EXERCISE REQUIREMENTS
Please copy, word for word, the line that contains "nc.sync.dma_start(out=wqkv[:, :, o:o" and every line after it through the end of the records, and nothing more.

Dataset excerpts:

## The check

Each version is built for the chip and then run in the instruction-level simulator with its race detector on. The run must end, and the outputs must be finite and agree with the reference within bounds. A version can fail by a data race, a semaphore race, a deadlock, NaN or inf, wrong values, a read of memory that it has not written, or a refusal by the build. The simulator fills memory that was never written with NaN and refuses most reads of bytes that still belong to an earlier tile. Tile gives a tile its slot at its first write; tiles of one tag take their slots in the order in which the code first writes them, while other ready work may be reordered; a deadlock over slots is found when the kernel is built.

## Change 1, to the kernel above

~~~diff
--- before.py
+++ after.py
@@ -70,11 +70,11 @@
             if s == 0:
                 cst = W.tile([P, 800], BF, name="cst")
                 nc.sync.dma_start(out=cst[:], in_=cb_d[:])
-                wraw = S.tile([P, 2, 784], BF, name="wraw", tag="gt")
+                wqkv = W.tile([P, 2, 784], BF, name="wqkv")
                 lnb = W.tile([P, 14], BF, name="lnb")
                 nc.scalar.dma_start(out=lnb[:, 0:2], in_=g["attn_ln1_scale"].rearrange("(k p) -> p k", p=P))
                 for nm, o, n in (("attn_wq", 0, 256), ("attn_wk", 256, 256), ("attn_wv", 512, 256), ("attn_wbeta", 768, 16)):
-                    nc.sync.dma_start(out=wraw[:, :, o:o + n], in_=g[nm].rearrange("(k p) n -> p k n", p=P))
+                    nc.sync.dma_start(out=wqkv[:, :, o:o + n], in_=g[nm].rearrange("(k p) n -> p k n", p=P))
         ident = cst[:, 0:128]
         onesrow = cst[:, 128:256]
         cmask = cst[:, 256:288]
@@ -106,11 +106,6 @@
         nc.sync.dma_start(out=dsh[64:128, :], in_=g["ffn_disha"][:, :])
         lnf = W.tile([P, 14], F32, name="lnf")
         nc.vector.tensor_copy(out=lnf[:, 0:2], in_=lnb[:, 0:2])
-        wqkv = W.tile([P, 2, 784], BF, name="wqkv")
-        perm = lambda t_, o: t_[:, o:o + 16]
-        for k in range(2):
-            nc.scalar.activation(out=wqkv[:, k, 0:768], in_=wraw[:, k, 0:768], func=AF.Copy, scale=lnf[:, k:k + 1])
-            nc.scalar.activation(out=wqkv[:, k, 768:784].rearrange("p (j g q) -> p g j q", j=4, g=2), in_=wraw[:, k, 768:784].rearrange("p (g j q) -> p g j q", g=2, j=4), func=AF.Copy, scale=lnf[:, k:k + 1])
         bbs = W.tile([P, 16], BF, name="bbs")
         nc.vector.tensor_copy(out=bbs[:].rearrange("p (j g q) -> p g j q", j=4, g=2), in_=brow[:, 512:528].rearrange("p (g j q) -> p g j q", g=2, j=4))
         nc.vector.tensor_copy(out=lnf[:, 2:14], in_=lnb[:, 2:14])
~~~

OUTPUT FOR THIS EXERCISE
+                    nc.sync.dma_start(out=wqkv[:, :, o:o + n], in_=g[nm].rearrange("(k p) n -> p k n", p=P))
         ident = cst[:, 0:128]
         onesrow = cst[:, 128:256]
         cmask = cst[:, 256:288]
@@ -106,11 +106,6 @@
         nc.sync.dma_start(out=dsh[64:128, :], in_=g["ffn_disha"][:, :])
         lnf = W.tile([P, 14], F32, name="lnf")
         nc.vector.tensor_copy(out=lnf[:, 0:2], in_=lnb[:, 0:2])
-        wqkv = W.tile([P, 2, 784], BF, name="wqkv")
-        perm = lambda t_, o: t_[:, o:o + 16]
-        for k in range(2):
-            nc.scalar.activation(out=wqkv[:, k, 0:768], in_=wraw[:, k, 0:768], func=AF.Copy, scale=lnf[:, k:k + 1])
-            nc.scalar.activation(out=wqkv[:, k, 768:784].rearrange("p (j g q) -> p g j q", j=4, g=2), in_=wraw[:, k, 768:784].rearrange("p (g j q) -> p g j q", g=2, j=4), func=AF.Copy, scale=lnf[:, k:k + 1])
         bbs = W.tile([P, 16], BF, name="bbs")
         nc.vector.tensor_copy(out=bbs[:].rearrange("p (j g q) -> p g j q", j=4, g=2), in_=brow[:, 512:528].rearrange("p (g j q) -> p g j q", g=2, j=4))
         nc.vector.tensor_copy(out=lnf[:, 2:14], in_=lnb[:, 2:14])
~~~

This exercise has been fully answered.